Open ostegm opened 9 years ago

ostegm commented 9 years ago

@git-halvorson

Hey Dave,

I've been running through your HW2 submission and wanted to give you some feedback.

Firstly - the "official" solutions are posted now. You should be able to do a git pull and find those for review. They're also located here: https://github.com/ga-students/DAT_SF_12/tree/gh-pages/Solutions

So... some comments, in chronological order running through your homework.

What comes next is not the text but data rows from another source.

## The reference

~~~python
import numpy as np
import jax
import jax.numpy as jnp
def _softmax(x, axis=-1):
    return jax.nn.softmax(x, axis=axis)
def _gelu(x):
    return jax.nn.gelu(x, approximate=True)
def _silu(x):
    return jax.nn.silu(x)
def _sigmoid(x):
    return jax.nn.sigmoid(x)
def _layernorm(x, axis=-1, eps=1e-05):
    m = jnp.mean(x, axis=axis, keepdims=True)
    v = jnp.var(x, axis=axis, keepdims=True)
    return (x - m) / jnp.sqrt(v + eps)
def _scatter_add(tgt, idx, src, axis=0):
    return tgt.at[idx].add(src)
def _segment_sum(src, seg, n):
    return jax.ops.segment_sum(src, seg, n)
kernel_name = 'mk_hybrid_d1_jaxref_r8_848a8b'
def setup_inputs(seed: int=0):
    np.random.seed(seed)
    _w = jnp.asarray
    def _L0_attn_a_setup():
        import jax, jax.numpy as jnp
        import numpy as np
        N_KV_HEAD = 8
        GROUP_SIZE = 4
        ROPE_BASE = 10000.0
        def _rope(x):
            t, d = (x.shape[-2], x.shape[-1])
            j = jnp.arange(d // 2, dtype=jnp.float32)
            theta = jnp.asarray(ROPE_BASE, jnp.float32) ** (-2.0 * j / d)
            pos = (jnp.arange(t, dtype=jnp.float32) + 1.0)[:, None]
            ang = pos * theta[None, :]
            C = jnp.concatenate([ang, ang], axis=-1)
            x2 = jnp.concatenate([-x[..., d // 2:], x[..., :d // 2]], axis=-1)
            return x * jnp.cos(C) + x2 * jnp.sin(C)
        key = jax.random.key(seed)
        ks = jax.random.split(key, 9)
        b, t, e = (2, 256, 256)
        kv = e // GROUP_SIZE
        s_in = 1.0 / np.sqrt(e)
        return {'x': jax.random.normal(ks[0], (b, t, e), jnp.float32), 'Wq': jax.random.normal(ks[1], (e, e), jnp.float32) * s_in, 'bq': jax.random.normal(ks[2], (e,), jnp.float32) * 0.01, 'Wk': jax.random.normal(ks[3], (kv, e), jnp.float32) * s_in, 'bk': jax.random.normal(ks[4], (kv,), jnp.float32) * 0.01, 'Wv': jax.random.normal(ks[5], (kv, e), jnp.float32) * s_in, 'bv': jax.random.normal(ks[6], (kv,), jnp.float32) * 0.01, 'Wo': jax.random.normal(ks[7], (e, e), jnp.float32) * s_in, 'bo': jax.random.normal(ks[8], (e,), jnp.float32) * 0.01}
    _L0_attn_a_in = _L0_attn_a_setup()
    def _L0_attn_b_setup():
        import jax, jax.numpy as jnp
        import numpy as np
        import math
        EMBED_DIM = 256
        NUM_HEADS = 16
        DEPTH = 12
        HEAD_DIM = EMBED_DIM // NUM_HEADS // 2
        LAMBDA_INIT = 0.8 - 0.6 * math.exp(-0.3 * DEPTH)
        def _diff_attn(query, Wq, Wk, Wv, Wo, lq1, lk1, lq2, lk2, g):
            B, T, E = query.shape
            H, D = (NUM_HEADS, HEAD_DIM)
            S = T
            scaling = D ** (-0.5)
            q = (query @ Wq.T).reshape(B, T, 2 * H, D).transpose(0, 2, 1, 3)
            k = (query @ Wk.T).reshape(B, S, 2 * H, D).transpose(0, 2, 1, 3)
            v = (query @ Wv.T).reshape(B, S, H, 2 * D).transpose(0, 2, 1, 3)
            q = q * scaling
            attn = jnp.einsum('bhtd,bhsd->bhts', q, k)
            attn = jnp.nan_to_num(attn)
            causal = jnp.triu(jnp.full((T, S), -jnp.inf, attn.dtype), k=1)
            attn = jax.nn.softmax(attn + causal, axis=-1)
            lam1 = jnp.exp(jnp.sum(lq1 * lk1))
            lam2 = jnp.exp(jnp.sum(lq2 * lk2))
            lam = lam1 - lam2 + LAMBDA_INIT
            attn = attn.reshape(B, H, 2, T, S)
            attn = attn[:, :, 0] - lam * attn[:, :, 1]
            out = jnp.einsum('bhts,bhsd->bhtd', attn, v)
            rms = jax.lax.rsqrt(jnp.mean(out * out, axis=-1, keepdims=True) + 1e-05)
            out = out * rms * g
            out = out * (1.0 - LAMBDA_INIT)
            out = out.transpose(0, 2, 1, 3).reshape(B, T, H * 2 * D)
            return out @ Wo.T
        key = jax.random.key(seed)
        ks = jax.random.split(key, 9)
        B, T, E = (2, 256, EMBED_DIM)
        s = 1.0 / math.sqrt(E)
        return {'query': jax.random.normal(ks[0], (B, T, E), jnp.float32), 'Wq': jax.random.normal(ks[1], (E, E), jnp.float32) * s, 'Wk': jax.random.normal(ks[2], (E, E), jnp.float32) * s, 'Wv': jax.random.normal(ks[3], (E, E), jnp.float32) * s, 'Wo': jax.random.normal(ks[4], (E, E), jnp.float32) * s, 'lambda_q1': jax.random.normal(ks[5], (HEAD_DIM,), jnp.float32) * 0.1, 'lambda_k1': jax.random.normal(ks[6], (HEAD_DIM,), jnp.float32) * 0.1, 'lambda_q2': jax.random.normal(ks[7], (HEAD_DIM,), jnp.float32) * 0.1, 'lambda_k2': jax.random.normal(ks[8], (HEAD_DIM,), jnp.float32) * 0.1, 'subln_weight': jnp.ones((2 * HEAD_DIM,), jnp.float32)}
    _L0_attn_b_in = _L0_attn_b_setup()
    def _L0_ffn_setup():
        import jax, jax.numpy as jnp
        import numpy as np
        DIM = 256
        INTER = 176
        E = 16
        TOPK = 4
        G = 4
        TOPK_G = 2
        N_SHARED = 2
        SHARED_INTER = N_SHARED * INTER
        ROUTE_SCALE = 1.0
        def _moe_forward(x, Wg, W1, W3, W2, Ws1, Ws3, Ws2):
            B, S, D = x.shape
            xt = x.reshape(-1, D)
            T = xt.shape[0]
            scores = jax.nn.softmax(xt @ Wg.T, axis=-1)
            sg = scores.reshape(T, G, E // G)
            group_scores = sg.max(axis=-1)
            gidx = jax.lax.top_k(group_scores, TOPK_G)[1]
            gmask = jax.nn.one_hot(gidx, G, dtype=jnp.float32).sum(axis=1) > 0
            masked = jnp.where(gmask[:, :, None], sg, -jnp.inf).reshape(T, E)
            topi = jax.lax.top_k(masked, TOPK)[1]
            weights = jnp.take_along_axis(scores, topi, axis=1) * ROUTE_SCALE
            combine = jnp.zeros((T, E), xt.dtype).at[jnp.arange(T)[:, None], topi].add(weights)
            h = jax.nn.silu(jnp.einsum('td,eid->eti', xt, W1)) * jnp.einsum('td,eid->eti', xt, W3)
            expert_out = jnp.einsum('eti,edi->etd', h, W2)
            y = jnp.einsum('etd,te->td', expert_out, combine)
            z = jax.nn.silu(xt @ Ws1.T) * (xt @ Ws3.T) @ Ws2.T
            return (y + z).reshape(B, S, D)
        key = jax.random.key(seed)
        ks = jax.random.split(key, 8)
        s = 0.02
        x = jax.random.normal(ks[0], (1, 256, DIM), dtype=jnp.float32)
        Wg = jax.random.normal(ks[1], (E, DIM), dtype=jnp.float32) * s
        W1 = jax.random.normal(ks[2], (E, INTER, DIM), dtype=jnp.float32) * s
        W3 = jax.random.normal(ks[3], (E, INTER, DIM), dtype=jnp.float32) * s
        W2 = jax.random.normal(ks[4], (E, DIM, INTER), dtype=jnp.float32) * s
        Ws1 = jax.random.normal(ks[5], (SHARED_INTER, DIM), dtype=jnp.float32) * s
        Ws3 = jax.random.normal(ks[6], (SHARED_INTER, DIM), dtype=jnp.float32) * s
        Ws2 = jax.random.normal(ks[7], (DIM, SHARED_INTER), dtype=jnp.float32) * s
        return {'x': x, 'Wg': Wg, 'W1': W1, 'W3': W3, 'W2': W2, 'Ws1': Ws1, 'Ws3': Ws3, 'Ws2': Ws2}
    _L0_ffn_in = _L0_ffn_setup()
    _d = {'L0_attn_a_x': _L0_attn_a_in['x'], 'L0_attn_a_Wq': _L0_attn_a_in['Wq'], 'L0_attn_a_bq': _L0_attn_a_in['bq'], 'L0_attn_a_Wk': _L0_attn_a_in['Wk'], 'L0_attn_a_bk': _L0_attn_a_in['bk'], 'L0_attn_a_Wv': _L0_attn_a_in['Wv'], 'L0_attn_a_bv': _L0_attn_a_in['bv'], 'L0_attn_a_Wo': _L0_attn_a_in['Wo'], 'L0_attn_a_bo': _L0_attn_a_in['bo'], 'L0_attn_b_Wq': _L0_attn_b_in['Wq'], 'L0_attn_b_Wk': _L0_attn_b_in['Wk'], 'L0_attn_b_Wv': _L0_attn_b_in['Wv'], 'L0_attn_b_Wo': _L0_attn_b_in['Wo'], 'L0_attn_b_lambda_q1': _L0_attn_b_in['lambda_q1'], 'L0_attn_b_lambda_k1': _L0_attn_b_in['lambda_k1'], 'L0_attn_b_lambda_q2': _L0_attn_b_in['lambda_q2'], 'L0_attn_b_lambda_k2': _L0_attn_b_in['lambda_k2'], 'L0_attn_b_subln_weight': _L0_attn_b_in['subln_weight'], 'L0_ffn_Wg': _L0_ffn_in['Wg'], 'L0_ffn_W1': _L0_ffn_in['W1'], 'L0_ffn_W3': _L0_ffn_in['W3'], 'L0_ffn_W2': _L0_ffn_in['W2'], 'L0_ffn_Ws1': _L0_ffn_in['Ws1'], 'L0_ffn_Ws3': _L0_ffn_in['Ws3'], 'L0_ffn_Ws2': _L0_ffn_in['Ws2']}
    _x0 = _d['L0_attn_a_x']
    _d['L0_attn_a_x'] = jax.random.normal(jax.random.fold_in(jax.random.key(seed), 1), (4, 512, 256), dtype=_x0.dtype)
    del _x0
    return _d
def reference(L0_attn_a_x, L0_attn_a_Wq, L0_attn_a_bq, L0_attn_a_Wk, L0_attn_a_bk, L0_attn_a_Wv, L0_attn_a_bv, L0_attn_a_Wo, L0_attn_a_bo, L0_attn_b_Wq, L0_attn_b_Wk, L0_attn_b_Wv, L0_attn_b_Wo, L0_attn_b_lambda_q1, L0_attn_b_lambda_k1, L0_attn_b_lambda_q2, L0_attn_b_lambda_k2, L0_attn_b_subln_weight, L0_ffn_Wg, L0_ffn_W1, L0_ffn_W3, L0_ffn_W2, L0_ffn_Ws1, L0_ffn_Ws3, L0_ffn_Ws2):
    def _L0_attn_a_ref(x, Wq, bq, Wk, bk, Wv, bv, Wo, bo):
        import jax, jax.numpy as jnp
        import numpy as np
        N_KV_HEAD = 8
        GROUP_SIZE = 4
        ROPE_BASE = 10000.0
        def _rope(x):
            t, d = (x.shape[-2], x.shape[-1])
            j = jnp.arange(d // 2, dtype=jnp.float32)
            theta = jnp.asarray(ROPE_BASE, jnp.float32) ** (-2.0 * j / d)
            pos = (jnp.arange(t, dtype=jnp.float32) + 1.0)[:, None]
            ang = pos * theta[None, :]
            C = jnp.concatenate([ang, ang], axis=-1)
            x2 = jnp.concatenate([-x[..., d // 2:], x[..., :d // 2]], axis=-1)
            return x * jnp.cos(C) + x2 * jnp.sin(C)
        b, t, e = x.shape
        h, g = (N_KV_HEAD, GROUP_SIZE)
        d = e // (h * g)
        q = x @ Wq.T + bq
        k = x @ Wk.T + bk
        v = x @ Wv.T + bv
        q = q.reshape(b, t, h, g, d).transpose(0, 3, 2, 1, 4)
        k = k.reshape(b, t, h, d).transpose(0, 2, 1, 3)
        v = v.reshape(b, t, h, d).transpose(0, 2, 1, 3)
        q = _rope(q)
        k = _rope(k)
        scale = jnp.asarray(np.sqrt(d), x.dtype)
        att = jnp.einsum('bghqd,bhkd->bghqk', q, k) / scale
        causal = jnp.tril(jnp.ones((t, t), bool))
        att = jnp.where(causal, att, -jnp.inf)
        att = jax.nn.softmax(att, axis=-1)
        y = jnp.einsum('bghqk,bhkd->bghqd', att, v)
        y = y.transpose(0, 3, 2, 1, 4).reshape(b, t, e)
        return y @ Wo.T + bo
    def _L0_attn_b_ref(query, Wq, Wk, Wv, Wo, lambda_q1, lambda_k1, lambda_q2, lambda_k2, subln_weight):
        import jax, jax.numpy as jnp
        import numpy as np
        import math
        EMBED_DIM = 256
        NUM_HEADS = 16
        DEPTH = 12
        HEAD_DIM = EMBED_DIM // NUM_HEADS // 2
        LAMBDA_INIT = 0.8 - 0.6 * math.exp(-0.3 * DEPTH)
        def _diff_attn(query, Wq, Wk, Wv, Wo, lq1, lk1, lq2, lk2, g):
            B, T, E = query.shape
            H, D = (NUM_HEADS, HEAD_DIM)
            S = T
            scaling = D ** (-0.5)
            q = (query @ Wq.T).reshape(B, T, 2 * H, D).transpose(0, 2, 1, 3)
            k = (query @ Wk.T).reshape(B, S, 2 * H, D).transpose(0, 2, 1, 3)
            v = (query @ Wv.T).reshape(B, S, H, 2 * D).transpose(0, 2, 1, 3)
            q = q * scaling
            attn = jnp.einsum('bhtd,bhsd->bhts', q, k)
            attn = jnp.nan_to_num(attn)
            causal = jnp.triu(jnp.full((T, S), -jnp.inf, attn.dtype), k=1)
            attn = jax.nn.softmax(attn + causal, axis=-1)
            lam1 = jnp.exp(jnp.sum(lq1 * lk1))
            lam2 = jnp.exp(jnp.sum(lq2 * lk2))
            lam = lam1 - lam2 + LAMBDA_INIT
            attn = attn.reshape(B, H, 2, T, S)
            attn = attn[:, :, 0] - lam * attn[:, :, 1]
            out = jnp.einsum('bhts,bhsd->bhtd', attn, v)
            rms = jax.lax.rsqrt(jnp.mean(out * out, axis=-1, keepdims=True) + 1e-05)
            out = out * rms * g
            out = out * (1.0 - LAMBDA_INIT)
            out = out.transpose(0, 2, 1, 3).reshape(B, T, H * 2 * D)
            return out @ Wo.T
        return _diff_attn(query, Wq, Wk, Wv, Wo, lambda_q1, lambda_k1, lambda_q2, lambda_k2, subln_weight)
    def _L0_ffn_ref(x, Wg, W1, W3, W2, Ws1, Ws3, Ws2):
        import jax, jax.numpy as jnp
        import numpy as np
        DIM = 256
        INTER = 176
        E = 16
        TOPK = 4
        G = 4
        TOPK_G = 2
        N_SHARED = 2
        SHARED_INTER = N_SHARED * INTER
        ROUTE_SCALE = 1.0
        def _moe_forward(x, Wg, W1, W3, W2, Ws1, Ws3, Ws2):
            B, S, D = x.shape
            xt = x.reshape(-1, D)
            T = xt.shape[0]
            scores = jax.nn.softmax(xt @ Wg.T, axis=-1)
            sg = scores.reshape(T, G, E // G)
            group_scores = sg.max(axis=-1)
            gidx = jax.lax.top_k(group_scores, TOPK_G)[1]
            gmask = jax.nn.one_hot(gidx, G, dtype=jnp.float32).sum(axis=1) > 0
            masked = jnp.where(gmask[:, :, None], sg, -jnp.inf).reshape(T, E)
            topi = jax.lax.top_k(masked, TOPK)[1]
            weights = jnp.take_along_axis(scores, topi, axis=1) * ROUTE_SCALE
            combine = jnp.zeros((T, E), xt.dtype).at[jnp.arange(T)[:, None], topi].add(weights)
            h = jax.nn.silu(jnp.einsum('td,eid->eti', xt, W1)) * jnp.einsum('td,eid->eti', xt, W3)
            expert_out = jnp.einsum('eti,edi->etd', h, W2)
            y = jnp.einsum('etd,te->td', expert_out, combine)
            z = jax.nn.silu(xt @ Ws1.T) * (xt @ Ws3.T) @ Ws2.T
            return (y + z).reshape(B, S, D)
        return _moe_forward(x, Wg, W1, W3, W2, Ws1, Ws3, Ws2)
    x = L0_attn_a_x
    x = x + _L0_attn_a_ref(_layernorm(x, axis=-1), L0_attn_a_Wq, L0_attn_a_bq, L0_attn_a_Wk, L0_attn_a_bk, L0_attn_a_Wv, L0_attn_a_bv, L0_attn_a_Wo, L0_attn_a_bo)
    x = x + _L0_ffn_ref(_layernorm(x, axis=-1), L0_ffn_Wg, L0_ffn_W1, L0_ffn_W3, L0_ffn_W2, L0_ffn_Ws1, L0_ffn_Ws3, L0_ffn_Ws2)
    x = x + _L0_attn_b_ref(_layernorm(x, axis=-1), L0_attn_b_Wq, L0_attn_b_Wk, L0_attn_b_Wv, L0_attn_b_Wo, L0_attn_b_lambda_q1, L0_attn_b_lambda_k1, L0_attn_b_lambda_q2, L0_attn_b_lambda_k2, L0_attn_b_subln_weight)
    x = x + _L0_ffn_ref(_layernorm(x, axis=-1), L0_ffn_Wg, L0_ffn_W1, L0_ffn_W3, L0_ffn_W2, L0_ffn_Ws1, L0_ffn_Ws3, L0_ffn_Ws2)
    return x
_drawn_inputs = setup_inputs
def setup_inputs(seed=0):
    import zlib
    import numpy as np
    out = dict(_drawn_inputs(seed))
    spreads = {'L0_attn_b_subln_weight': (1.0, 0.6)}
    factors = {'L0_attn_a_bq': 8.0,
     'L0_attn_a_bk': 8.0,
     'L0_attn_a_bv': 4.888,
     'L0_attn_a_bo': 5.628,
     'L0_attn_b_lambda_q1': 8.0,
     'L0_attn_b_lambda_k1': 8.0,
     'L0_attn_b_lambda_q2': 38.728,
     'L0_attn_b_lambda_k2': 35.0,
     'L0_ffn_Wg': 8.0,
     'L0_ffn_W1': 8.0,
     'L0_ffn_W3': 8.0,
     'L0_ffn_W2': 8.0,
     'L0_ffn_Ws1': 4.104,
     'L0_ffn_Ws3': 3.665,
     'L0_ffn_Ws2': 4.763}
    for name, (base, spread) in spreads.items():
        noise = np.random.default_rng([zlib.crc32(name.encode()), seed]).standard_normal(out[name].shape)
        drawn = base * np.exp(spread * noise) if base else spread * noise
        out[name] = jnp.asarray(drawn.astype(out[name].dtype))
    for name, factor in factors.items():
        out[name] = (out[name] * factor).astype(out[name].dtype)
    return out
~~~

  1. I'm not sure what happened with loading the data via CSV - good work, around, but ideally you should be able to just load it directly into pandas. Let me know if that's a common problem you're running into - I can try to help debug it.
  2. Your application of K-means and cross-validation is great. You arrived at the solution , however I wanted to point out a few subtle points. It looks like you used the code from class (which is awesome) - but be sure to think about what the inputs are. For example, you looped through the list of odd integers from 1 to 51.
n_neighbors = range(1, 51, 2)

Why 51? That was the number of observations we had in the demo example. In this case 51 isn't a bad choice, but I wanted to make sure it was conscious. In this data set we have 178 observations, so technically you could go to 177, although I think 51 is a better choice.... Anyway, small point, but wanted to make sure you understood why we used 51.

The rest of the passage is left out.